*** Extracted entries ***
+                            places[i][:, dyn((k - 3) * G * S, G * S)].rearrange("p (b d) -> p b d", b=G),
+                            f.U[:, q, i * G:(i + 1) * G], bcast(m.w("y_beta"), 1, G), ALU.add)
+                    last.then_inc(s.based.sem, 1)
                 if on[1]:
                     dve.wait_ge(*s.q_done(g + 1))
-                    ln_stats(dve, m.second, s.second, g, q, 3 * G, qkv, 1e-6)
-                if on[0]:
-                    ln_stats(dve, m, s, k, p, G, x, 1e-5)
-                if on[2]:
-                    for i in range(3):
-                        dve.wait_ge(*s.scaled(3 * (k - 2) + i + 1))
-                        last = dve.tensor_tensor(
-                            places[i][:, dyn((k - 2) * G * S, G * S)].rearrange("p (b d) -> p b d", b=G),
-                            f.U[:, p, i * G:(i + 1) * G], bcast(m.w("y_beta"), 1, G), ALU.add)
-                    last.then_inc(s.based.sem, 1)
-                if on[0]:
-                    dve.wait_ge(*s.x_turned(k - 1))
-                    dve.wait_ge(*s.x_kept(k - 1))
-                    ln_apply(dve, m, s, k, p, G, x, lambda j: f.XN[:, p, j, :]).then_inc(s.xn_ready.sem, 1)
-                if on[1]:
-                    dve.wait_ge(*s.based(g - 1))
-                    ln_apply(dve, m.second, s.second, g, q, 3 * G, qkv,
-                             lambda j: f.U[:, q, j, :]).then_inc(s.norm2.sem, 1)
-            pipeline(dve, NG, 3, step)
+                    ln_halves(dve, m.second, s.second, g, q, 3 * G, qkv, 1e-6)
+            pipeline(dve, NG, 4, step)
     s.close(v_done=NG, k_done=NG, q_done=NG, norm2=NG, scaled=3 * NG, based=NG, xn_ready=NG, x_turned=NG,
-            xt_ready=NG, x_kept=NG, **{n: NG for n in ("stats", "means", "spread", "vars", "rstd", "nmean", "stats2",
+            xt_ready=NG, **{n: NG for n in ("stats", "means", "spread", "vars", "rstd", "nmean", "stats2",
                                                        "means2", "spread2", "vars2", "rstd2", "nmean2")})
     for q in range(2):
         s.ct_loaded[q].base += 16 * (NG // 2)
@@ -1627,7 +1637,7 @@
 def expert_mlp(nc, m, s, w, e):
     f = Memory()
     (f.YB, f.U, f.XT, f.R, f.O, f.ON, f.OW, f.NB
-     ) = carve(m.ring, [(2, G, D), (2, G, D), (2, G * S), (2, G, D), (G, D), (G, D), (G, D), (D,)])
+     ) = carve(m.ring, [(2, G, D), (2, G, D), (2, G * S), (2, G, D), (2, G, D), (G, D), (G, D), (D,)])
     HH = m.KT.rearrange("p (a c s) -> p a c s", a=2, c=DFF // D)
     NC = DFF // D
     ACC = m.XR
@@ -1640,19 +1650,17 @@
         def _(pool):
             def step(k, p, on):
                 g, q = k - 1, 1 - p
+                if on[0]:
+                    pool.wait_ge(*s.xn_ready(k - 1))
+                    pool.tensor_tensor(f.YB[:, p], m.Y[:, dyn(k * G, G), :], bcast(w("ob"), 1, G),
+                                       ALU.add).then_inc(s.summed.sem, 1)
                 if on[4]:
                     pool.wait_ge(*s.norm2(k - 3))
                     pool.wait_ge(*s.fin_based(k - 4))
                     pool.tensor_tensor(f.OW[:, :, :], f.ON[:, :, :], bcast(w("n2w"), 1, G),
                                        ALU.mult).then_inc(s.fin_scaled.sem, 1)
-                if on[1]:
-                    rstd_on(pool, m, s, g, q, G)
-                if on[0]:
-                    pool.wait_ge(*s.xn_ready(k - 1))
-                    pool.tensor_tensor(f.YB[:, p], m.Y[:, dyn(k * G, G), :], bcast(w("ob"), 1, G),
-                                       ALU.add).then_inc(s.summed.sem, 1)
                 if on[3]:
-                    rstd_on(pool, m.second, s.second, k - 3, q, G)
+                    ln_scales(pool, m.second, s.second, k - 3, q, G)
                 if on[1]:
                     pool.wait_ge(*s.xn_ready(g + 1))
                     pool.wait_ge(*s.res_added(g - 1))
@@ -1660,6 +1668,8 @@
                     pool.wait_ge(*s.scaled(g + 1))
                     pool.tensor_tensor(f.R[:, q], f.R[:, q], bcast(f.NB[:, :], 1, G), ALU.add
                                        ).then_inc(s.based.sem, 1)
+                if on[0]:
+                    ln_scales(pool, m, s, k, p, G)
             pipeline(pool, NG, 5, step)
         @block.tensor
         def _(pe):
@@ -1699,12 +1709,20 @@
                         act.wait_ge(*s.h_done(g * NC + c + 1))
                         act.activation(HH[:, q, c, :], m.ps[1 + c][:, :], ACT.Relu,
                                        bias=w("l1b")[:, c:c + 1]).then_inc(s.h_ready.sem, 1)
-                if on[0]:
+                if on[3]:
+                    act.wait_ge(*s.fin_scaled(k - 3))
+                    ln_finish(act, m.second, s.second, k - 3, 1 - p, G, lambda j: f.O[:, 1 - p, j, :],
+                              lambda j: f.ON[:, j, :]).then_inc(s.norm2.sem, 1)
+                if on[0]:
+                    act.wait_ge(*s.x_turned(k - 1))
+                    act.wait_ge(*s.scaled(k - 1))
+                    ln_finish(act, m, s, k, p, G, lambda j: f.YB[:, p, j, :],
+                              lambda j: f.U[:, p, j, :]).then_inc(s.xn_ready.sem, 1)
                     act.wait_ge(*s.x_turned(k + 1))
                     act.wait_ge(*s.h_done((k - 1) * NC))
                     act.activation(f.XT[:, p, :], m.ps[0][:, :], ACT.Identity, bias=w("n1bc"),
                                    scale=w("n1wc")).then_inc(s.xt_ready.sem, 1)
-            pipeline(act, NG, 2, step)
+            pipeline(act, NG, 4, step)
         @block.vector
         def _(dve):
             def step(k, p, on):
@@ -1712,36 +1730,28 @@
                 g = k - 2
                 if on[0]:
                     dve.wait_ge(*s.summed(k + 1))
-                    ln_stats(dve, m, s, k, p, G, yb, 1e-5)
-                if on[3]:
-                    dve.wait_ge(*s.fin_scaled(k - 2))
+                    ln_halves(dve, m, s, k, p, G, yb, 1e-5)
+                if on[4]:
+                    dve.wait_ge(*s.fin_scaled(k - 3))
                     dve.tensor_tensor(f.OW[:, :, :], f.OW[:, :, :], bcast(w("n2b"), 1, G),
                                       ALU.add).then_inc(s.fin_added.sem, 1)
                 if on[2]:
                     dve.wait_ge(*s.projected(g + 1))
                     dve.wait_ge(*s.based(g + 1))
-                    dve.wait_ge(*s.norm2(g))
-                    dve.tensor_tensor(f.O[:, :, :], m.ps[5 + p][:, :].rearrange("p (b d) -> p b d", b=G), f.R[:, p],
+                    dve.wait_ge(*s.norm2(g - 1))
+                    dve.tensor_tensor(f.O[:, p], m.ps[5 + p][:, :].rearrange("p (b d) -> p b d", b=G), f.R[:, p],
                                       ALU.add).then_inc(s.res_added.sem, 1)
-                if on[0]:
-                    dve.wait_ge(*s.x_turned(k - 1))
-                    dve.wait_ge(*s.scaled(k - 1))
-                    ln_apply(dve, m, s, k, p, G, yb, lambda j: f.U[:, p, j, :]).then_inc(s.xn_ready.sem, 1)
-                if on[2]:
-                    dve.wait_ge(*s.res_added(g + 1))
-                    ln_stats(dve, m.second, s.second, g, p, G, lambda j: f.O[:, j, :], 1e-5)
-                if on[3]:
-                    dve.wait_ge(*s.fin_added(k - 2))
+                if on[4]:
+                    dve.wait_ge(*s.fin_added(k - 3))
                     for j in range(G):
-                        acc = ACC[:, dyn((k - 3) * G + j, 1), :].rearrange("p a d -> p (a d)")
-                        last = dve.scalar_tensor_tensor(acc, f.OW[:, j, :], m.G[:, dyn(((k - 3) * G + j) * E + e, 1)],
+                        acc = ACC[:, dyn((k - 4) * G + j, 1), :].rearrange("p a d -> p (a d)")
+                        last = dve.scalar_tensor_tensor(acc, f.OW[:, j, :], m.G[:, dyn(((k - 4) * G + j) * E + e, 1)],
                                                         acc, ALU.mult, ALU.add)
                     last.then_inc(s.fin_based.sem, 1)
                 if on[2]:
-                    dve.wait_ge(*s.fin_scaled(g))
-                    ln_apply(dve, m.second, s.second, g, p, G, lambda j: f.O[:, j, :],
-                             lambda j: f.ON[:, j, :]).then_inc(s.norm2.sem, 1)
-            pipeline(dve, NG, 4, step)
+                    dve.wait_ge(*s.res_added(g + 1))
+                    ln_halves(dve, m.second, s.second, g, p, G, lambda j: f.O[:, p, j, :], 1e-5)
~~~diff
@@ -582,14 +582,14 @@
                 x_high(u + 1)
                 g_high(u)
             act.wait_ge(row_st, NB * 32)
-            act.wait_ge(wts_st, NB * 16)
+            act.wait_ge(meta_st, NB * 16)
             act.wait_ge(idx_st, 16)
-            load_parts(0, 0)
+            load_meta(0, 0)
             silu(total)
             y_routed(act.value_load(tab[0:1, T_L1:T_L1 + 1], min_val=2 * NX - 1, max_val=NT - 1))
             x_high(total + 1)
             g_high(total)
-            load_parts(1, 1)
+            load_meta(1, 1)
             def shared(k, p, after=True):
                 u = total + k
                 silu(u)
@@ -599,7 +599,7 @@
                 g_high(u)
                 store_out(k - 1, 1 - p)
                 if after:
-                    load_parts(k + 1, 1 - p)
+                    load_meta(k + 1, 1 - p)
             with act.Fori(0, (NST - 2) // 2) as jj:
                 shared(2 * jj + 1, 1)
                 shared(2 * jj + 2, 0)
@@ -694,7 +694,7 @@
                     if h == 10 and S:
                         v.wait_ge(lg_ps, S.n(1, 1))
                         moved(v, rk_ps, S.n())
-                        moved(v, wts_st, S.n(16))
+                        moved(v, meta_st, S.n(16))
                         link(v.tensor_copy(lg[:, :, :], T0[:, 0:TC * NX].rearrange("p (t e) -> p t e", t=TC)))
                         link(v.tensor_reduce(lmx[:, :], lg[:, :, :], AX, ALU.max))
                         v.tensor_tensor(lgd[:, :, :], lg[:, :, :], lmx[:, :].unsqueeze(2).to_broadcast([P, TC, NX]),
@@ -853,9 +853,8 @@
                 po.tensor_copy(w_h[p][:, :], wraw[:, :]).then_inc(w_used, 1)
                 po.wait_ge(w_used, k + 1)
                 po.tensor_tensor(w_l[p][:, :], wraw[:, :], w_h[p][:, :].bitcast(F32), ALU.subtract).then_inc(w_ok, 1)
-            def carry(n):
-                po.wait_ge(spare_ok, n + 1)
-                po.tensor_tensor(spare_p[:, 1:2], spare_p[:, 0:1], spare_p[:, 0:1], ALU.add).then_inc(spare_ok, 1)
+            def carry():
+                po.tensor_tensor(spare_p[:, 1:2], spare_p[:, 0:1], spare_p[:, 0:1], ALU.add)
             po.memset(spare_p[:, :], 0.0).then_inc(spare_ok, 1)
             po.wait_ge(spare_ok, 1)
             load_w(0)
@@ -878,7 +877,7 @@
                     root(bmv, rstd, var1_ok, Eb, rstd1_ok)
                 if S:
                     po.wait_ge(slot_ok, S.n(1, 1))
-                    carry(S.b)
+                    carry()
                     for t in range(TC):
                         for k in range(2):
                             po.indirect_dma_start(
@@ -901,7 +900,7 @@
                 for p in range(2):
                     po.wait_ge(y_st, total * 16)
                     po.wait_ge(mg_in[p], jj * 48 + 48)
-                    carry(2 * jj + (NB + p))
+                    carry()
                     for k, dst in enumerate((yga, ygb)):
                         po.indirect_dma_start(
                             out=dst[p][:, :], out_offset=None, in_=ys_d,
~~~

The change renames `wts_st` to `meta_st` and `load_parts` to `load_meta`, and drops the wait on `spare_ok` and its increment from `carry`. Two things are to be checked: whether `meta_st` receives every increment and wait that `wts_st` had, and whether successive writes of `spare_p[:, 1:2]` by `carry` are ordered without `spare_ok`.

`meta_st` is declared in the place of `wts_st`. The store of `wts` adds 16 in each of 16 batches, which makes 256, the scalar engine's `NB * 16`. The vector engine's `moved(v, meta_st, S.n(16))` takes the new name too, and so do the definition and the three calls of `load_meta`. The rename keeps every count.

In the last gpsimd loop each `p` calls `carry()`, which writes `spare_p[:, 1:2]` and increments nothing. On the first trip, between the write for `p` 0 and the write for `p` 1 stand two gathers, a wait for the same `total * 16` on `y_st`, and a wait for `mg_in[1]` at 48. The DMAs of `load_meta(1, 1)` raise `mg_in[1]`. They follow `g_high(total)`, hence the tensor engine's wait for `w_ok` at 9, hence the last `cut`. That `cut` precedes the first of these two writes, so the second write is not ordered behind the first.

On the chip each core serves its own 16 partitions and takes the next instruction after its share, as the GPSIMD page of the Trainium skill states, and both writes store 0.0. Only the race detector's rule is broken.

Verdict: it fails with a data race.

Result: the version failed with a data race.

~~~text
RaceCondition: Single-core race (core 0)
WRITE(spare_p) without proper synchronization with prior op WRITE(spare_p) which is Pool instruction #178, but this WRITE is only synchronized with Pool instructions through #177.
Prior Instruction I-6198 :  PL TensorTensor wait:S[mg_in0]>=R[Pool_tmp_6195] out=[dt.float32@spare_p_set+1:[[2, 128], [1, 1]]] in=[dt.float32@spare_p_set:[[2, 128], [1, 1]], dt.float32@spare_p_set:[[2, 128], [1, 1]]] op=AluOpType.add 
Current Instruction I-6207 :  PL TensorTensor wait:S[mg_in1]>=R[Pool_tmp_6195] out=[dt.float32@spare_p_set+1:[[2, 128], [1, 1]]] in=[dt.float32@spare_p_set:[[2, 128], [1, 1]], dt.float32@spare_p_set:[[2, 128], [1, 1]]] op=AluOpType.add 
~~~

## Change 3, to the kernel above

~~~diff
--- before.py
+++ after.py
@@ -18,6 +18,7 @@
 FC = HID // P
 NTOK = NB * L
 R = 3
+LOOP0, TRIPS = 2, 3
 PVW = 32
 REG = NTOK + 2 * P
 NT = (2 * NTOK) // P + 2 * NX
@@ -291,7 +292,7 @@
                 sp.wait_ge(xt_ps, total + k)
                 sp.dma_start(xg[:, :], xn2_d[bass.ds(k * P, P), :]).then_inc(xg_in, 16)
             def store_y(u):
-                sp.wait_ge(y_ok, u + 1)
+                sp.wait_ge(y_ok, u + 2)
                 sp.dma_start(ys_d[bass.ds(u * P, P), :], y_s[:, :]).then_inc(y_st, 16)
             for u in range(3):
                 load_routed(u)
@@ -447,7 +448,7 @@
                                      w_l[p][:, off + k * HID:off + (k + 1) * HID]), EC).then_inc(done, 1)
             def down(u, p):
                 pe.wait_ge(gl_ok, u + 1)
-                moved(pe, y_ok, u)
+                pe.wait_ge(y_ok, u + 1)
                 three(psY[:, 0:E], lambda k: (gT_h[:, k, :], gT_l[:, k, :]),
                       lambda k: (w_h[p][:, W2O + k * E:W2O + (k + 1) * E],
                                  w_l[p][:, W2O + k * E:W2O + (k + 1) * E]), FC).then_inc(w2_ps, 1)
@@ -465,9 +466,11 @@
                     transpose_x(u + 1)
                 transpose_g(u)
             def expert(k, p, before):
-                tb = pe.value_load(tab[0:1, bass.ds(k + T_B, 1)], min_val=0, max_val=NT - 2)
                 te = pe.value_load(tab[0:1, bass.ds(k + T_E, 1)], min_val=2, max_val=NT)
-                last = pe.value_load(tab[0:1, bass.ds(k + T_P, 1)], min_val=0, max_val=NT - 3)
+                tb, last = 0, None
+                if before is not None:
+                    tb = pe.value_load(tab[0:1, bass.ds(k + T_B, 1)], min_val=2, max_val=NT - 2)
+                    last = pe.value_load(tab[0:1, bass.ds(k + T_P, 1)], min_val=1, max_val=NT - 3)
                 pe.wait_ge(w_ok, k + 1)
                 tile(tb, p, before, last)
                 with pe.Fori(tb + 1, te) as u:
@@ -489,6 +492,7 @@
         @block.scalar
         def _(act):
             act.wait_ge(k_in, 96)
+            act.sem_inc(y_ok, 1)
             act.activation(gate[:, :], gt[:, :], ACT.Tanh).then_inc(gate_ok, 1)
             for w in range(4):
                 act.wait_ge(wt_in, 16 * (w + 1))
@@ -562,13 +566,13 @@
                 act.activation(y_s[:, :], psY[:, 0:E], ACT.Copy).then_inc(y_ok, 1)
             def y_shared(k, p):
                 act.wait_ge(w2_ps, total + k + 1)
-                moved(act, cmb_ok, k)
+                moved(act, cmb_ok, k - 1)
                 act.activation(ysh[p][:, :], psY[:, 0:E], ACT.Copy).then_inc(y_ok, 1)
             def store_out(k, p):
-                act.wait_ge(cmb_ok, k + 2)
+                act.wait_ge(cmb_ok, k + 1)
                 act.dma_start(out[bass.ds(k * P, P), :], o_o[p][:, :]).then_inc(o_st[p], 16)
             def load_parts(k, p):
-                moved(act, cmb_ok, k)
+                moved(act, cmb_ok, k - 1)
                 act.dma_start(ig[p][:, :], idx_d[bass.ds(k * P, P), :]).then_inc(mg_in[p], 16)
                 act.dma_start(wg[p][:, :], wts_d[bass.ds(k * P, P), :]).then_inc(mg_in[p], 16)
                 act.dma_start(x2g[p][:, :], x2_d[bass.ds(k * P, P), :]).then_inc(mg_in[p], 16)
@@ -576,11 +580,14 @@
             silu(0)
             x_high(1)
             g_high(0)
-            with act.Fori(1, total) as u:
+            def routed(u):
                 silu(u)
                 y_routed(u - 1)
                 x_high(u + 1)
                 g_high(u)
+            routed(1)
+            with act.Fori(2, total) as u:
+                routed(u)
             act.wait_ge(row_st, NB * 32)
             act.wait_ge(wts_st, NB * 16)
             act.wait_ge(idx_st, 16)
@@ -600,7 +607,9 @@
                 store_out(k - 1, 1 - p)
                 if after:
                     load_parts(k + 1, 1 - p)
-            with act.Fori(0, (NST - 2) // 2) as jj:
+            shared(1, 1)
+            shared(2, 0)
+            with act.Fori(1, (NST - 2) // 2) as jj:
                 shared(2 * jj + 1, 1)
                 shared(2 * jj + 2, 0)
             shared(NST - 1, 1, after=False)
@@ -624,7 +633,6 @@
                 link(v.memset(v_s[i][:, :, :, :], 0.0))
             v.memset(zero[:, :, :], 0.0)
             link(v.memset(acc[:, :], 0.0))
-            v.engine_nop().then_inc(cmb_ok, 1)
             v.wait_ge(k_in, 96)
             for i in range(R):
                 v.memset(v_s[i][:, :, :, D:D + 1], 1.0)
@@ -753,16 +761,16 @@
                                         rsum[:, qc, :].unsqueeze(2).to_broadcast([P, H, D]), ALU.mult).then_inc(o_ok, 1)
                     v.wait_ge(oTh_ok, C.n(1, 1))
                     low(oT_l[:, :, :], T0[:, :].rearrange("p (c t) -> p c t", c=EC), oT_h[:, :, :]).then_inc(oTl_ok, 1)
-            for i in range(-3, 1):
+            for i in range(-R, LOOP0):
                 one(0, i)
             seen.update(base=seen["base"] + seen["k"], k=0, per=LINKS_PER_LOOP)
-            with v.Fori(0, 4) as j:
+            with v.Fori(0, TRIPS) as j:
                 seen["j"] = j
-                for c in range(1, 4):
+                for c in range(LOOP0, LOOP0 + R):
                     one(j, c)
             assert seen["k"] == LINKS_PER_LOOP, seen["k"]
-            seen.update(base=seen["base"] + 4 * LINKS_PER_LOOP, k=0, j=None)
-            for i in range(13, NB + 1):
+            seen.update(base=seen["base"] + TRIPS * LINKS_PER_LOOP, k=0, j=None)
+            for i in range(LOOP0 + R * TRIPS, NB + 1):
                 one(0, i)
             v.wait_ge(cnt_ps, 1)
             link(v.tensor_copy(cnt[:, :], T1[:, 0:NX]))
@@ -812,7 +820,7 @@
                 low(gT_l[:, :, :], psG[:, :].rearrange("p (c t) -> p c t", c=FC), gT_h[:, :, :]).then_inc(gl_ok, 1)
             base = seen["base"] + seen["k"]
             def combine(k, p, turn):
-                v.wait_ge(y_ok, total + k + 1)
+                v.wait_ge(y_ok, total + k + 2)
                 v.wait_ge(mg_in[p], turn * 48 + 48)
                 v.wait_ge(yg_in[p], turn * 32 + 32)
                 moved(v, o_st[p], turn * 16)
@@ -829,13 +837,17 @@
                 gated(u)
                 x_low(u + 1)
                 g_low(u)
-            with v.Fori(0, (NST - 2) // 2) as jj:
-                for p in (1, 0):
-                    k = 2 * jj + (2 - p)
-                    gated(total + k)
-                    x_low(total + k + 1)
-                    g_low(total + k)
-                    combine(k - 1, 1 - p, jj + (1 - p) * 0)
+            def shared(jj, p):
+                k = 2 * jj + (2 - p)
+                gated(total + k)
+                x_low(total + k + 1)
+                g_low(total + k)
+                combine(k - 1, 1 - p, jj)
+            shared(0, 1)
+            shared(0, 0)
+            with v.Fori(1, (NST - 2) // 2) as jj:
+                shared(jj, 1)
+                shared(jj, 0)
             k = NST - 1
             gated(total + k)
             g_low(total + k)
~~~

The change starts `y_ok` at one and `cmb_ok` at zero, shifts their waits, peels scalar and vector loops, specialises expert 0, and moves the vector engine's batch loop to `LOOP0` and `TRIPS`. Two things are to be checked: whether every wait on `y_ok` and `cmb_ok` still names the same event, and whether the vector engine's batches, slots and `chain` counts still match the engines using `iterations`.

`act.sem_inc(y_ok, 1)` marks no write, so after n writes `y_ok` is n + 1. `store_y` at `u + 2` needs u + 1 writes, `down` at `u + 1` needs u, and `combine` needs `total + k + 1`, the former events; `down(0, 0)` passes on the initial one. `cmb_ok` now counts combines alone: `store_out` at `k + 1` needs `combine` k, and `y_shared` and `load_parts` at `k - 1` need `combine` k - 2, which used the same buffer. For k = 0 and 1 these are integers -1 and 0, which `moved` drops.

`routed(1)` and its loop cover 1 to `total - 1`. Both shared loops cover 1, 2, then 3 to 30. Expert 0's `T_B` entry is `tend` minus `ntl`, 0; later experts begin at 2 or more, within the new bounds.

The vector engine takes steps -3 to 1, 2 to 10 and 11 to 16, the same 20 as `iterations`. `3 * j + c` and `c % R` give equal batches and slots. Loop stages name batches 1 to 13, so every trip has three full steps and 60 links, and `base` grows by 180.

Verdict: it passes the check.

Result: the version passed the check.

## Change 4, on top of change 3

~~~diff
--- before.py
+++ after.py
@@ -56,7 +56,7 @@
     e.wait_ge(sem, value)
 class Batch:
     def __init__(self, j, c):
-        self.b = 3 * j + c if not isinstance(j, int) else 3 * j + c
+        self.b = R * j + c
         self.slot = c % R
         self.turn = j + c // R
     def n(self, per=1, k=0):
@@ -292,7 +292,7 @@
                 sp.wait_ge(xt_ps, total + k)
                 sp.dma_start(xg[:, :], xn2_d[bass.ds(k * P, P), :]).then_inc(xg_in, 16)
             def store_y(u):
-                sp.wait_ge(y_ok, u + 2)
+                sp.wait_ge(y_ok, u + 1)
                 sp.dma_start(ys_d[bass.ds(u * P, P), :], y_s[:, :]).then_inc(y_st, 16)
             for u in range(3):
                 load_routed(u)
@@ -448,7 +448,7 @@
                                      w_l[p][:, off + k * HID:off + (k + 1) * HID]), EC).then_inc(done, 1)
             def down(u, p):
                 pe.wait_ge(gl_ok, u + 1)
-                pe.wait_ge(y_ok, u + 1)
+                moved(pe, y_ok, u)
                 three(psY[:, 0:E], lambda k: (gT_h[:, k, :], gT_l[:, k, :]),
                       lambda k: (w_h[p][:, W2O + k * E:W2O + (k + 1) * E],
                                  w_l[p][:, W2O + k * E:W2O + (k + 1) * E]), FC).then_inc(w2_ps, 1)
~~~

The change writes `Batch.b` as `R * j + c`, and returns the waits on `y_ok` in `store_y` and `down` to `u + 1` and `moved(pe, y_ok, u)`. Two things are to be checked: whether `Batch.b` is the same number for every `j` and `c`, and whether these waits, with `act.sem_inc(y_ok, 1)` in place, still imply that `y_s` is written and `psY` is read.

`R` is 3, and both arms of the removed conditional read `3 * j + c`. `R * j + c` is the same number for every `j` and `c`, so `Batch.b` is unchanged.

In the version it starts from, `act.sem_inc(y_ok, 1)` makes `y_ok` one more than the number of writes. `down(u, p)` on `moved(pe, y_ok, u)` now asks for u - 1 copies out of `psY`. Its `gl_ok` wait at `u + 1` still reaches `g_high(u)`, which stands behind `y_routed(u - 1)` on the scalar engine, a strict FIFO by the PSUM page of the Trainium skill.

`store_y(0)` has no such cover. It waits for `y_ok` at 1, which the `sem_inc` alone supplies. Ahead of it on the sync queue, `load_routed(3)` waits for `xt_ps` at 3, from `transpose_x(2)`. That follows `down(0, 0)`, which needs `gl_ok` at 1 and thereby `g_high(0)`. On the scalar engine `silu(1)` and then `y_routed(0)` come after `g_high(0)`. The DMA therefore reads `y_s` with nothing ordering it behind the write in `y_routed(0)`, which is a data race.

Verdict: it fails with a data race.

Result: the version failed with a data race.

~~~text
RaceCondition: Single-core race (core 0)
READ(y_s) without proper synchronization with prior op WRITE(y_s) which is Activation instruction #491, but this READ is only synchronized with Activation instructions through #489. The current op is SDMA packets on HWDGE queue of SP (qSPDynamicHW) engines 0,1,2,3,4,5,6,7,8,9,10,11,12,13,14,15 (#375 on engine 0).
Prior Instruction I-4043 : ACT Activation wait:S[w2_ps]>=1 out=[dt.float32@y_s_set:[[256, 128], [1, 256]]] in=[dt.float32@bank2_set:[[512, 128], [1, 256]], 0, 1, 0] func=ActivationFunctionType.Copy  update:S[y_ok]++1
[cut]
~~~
*** End of Extracted entries ***
* _Exercise prompt_:
Go through the material and copy out every line with "block" in it.

* _Finished exercise_:
         @block.tensor
         @block.vector
         @block.scalar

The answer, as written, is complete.